__EXERCISE__. Present the count of lines in the entries below that hold "before", and present nothing else.

DATA FOR THE TASK Block Start

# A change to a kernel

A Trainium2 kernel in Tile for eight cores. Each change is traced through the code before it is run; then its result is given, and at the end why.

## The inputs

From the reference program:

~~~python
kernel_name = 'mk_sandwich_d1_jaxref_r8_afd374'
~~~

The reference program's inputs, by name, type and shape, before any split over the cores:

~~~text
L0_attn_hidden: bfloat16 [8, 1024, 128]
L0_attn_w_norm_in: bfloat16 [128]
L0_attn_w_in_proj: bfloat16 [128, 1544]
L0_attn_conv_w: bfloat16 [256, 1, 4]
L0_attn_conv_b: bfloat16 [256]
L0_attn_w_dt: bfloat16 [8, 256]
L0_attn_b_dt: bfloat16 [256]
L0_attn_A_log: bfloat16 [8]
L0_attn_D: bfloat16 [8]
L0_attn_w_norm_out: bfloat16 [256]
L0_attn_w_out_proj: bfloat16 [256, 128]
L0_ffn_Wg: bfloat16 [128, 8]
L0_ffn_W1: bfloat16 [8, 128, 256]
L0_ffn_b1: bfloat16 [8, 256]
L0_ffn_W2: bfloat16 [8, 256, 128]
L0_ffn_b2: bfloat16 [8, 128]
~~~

DATA FOR THE TASK Block End
DATA FOR THE TASK Block Start

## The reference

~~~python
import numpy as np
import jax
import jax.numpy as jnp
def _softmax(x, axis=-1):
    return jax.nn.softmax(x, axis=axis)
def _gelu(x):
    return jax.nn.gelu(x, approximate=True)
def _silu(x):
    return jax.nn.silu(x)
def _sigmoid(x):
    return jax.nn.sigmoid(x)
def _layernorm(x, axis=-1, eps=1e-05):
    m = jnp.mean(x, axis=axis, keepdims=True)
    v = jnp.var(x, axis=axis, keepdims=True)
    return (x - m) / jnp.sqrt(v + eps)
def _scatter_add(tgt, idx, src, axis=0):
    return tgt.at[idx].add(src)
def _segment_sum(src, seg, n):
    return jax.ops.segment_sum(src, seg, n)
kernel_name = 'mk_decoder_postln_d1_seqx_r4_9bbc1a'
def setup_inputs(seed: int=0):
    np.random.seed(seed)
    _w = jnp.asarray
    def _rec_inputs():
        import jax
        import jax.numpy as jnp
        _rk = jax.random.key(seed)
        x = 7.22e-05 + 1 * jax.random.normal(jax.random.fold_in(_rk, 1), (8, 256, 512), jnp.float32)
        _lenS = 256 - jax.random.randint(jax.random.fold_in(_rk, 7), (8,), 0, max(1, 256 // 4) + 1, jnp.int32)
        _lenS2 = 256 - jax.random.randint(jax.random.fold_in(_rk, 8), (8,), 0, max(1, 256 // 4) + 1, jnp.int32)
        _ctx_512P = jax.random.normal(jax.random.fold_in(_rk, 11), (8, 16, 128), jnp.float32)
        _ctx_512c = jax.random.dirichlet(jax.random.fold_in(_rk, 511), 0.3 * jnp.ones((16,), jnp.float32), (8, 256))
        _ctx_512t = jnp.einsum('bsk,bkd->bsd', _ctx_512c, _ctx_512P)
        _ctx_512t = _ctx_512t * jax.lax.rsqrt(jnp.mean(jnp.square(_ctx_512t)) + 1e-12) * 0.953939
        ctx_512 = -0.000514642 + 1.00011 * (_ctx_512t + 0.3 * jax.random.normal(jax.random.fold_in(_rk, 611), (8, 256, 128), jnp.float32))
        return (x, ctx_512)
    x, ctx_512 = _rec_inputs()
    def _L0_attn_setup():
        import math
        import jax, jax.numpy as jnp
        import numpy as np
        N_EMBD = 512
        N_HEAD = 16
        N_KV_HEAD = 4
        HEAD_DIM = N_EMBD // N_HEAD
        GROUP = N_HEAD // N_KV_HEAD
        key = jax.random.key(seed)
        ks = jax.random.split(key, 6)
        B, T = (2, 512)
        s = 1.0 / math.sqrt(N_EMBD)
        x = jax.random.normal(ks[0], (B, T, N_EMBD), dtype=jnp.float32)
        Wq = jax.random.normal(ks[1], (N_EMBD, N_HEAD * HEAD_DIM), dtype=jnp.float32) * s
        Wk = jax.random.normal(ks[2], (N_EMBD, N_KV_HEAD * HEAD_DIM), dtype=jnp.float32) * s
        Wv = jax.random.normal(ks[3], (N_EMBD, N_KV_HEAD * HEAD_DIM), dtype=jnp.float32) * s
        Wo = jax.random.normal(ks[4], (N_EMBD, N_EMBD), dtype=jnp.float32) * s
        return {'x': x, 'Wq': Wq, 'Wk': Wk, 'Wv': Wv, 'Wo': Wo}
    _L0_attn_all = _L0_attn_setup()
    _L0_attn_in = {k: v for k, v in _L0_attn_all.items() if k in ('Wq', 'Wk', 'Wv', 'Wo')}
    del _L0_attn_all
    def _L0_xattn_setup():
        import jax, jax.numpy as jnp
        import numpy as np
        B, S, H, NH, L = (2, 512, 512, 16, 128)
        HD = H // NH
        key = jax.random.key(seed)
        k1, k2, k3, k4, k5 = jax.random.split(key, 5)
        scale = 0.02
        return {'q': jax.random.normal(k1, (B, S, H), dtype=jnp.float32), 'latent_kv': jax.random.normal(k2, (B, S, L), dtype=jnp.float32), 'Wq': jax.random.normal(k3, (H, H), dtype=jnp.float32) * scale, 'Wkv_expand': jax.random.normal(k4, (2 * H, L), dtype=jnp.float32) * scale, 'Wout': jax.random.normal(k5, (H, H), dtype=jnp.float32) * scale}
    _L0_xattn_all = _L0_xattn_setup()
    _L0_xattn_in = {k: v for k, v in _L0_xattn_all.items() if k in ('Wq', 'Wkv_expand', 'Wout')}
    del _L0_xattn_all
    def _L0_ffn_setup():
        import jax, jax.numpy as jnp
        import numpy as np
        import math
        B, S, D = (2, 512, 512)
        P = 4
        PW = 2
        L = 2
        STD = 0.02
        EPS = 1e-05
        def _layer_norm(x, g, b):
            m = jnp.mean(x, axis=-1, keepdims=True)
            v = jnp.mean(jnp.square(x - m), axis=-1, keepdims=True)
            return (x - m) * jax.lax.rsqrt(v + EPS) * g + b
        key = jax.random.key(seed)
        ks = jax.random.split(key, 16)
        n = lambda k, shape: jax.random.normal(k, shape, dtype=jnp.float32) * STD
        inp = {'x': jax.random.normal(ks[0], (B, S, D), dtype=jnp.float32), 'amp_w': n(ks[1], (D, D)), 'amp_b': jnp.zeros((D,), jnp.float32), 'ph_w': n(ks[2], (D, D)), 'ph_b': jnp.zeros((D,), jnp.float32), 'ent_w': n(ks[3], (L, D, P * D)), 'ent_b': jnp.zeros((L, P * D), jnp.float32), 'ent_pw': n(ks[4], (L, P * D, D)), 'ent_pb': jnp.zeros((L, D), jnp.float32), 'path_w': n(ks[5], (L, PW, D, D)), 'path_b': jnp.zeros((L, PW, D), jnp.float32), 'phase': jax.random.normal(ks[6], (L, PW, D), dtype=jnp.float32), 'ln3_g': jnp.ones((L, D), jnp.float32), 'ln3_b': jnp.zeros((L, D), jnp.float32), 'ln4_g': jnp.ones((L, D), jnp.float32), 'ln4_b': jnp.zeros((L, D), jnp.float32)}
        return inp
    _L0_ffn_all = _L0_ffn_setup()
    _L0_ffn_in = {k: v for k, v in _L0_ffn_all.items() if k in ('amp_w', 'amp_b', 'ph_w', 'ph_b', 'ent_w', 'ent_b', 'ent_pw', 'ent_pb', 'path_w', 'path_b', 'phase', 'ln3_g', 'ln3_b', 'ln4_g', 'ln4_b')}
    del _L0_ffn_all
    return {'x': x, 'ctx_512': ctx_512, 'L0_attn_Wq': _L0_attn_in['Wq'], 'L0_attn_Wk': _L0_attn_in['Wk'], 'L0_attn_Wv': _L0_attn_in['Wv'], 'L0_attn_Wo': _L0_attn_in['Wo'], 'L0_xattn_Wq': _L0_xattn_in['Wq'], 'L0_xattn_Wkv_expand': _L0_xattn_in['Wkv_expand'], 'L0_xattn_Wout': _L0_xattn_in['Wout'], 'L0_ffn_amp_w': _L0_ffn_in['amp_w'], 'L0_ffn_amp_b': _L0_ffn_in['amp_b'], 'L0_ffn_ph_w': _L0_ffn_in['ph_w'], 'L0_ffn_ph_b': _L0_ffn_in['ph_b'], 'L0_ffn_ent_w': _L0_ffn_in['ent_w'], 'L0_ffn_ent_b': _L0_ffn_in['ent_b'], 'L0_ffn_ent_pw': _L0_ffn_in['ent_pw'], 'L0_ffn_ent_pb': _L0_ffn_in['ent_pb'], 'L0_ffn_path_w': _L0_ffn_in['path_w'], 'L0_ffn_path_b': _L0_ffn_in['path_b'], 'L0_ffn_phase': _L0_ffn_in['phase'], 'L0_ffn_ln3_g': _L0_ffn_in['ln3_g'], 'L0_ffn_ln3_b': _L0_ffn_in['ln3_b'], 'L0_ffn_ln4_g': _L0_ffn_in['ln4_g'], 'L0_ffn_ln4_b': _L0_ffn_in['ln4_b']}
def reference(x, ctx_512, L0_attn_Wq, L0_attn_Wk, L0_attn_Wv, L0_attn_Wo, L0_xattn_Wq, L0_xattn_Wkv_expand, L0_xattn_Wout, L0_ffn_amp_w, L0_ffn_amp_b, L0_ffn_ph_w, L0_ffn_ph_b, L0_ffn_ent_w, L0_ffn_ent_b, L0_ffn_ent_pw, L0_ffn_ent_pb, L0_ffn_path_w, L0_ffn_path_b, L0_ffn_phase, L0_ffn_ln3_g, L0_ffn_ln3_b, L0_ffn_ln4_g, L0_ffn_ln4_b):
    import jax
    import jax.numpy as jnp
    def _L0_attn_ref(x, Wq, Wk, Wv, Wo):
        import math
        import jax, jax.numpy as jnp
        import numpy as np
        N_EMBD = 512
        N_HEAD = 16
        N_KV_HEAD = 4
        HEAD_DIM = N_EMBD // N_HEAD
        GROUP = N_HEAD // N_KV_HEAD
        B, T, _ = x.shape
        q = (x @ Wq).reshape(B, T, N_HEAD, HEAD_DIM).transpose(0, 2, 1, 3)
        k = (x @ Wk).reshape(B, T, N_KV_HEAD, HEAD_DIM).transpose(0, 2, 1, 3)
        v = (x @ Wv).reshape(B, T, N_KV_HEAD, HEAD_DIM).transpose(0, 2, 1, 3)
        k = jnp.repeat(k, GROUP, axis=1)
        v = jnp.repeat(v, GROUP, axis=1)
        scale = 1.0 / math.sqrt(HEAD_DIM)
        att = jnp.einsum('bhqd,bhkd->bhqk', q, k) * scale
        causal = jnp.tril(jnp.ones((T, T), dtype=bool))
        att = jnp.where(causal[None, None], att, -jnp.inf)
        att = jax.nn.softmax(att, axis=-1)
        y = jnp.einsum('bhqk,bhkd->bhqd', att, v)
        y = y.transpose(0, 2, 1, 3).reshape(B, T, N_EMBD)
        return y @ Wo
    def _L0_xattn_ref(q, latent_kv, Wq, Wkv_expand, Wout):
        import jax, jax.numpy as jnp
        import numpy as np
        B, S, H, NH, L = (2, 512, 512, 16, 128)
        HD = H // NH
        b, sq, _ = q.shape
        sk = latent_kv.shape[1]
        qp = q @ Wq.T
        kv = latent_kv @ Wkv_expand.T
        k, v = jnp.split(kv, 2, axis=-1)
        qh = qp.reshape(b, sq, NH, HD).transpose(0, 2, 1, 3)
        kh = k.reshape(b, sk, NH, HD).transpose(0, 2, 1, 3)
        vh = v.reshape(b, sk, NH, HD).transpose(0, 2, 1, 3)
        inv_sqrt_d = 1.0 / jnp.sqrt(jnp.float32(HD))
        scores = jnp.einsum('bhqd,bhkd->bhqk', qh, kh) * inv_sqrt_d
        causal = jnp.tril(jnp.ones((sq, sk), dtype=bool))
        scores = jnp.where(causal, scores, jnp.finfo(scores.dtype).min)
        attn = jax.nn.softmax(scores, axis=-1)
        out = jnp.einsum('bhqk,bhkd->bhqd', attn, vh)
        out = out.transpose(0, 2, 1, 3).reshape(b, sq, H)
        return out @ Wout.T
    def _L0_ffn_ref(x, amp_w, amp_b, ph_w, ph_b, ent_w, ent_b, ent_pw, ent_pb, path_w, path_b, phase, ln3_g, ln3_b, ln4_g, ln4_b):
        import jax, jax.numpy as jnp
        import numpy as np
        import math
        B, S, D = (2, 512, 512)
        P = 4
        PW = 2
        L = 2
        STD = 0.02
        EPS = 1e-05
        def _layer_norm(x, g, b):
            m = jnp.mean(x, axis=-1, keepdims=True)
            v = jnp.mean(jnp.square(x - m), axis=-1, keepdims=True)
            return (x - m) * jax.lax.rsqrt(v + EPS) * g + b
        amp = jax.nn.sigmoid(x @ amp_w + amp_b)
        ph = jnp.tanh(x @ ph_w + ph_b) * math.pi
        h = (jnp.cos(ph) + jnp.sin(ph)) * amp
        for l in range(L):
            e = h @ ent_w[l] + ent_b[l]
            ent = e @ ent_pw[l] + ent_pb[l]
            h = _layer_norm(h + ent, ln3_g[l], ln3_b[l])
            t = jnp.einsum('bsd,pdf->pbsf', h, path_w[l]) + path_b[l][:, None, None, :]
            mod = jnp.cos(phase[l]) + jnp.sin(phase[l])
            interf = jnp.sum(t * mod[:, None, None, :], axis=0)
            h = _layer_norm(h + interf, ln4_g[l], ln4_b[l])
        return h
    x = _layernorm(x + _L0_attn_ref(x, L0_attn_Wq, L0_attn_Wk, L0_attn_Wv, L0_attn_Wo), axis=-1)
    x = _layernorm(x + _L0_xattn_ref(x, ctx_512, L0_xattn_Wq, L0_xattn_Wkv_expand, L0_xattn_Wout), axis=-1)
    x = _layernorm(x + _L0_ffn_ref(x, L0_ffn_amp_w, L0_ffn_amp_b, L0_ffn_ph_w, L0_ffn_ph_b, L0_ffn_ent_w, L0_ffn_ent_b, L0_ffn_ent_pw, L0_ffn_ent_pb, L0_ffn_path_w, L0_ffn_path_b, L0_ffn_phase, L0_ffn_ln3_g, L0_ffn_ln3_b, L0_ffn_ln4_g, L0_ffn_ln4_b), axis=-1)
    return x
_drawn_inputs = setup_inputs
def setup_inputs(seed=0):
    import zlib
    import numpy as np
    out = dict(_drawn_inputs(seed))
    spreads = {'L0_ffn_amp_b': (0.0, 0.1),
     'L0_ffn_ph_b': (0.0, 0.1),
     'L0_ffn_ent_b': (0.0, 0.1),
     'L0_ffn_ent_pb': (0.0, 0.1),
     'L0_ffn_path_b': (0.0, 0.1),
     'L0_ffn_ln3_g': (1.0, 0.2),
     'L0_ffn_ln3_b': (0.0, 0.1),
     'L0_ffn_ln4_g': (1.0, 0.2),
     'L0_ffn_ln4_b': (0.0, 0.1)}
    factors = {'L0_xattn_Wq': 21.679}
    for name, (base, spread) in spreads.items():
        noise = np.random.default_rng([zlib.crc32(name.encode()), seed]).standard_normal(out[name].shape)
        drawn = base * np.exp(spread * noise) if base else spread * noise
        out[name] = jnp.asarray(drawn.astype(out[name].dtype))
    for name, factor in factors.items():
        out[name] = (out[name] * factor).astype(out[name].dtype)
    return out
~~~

DATA FOR THE TASK Block End

__ANSWER SPACE__. 2